As Saffron Interactive prepares to mark its fifteenth birthday, Toby Harris imagines what the life of a learning designer might look like fifteen years from now…
Kalpana Mukopadhyay wakes up in a single bed in a tiny studio apartment at 5:15am, having slept for just four and a half hours. Her journey to the office in downtown Pune may take anything between one and three hours today (she’s competing with five million other commuters), so it’s worth getting up early to beat the traffic. Self-driving vehicles were supposed to fix all that.
Before she leaves, Kalpana grabs a steaming plastic cup from beneath a tea-making machine which is shaped like a miniature household shrine – an exact replica of the one her grandparents have at home in the countryside. It’s amazing what you can get made at a 3D printing café these days.
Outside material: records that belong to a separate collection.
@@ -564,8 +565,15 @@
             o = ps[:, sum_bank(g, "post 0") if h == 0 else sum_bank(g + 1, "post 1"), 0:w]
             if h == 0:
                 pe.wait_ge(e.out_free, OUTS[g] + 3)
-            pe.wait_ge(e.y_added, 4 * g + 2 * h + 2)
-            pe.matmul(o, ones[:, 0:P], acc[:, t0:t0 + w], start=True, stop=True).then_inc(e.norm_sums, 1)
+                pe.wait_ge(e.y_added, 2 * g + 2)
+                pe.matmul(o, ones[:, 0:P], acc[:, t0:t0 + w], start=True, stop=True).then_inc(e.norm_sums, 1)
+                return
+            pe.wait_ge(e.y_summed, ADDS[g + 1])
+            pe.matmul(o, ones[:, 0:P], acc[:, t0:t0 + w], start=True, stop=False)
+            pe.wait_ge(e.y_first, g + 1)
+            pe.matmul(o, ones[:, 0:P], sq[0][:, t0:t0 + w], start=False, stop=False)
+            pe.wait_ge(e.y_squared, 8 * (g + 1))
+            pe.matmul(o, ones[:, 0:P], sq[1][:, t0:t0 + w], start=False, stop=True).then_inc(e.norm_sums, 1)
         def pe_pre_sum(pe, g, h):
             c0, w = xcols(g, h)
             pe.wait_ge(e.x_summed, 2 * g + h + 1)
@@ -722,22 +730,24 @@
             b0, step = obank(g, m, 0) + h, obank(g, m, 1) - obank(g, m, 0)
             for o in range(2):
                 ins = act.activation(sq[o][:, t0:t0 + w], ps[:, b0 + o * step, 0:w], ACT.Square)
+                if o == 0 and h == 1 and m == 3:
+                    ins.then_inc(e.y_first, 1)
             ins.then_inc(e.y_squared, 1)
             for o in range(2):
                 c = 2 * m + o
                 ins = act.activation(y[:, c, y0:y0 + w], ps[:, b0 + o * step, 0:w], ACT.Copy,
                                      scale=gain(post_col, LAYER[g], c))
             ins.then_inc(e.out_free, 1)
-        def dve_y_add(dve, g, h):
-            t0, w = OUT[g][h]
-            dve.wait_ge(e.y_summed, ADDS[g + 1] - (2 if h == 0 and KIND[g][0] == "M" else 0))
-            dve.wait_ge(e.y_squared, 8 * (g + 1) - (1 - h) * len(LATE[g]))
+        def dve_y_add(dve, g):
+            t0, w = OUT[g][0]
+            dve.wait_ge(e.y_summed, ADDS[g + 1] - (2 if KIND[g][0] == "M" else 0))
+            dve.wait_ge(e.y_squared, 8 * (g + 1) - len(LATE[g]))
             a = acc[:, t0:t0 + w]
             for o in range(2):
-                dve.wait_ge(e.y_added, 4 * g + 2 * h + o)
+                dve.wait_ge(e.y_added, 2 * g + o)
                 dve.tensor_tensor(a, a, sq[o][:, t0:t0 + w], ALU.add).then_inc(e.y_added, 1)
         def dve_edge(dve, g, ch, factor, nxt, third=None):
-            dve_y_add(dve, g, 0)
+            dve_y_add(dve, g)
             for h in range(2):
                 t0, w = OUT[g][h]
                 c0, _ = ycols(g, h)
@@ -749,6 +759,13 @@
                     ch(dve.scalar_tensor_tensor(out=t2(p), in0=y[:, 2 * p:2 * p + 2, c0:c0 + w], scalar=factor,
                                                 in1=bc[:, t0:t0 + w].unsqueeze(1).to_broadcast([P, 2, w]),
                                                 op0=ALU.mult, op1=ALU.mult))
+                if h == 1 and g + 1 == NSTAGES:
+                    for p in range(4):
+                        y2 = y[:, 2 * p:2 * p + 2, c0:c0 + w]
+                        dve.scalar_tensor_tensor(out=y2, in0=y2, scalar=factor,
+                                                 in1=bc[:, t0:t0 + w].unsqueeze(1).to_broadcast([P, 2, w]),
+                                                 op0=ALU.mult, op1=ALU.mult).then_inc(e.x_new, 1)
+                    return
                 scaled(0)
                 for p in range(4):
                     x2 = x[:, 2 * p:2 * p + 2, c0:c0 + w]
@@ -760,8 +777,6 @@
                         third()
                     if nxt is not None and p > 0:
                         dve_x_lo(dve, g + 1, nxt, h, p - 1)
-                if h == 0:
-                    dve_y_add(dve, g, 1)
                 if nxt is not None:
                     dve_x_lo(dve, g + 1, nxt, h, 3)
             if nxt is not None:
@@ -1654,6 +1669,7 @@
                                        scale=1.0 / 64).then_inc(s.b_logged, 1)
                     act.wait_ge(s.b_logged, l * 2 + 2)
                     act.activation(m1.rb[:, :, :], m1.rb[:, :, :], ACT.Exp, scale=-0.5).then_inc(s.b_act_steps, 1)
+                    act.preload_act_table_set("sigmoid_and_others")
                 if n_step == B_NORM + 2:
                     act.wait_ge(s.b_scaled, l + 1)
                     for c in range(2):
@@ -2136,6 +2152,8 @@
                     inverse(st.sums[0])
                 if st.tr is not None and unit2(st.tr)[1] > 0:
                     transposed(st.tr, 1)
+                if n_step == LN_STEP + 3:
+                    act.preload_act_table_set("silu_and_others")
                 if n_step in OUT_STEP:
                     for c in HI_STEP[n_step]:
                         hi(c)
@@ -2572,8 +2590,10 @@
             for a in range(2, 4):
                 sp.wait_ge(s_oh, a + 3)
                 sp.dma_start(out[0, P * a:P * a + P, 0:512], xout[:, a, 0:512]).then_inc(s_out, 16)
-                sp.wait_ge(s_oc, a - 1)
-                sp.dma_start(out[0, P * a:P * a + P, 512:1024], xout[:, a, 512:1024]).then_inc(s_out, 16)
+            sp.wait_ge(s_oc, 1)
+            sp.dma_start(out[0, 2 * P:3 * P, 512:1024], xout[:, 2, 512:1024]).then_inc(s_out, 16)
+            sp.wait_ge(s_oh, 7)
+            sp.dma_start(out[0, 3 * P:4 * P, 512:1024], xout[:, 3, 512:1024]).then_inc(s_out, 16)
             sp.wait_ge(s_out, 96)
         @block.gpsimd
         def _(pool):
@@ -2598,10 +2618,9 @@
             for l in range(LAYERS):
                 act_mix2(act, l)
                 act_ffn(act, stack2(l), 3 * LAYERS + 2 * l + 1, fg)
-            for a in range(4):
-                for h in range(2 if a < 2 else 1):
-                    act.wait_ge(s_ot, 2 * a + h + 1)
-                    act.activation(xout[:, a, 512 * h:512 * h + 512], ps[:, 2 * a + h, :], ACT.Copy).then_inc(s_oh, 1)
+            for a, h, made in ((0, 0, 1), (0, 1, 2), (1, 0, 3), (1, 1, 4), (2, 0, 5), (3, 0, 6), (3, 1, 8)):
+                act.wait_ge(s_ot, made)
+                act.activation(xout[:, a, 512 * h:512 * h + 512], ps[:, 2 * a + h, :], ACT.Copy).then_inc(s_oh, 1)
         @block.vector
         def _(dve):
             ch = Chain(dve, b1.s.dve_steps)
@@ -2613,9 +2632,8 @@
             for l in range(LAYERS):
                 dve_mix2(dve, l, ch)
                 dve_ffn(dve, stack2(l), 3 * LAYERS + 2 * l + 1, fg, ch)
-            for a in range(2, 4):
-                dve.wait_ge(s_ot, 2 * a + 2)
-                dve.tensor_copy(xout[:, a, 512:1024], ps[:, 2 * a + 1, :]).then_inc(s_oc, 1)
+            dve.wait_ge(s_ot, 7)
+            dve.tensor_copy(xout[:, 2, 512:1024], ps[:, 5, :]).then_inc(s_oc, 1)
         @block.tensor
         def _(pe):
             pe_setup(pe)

Due to critical shortages, the water in the tea is actually Kalpana’s purified urine from the night before. It still has a distinctly acrid taste. So, she reminds herself, it’s worth spending a little more on the touches that make things feel more ‘homely’.
Welcome to 5131
The date is October 20th, 2029. But everywhere the year is listed as 5131, or by its ceremonial name: Sādhārana. India is now the world’s third-largest economy, and fifteen years into the rule of the Bharatiya Janata Party, Hindustani identity politics and panchangam calendars are in vogue with advertisers. Not that a youngish learning composer like Kalpana feels particularly strongly about it. Her mind is already focused on her to-do list and her most important current project.
Outside, she hops into the back of a passing vehicle which looks a lot like a motorised rickshaw. But there’s no driver, and the front windscreen has been replaced by a noisy, digitised poster advertising toothpaste. The packed streets are a delirious screeching blur of lights and sounds, with shop-fronts piled up eight stories high on either side. The previous night’s debauchery is not even close to being over.
Drone service with a smile
But Kalpana is already miles away. She’s put on a slim pair of glasses which is running a cheap imitation of Google Glass version 105.2, based on open source, 3D printed hardware. Most of her messages and updates refer to project code 2721TEDN: otherwise known as (the awfully named) ‘Drone Service with a Smile’. This is an augmented reality simulation programme for a population of customer service managers who need to learn about the drone delivery network being rolled out on the East coast of China by Baidu Tencent (BT).
Oh, and there’s a message from Charlie, the odd young guy from England who is interning in India. He’s got a stomach bug again.
When Kalpana arrives at the office and reaches her workstation, she looks to the bank of screens which streams live footage of the research and development team she directly supervises in London. Empty desks in a dimmed office. There’s an encouraging feed of yesterday evening’s updates from the creative writing team on Share (Saffron’s combined ERP, knowledge-base and social networking platform). This group of graduates are busy working up complex branching scenarios for ‘Drone Service with a Smile’ for Kalpana to critique. She takes a moment to look at the jerky images as the scripts translate into an online, live preview, and sighs. An entire level of the course has been set on ‘Floor Four’. Four is a deeply unlucky number in China and she knows it’ll never make it past the SME. With the blink of an eye she absentmindedly reposts a link to a MOOC on Chinese culture to the team. Whenever will they learn?
Falling rotor-blades
Still, it’s essential to dedicate this supplementary brainpower from the London office to the project. BT neglected to tender for the training contract until the drone delivery network was half-finished, and, by the time the contract negotiations were finished, customer service managers were already dealing with those frantic customers who found their sheds flattened by falling packages, or their gardens chopped to shreds by rotor-blades. As a result, the client is demanding that the entire project is completed from start to finish in just under a month.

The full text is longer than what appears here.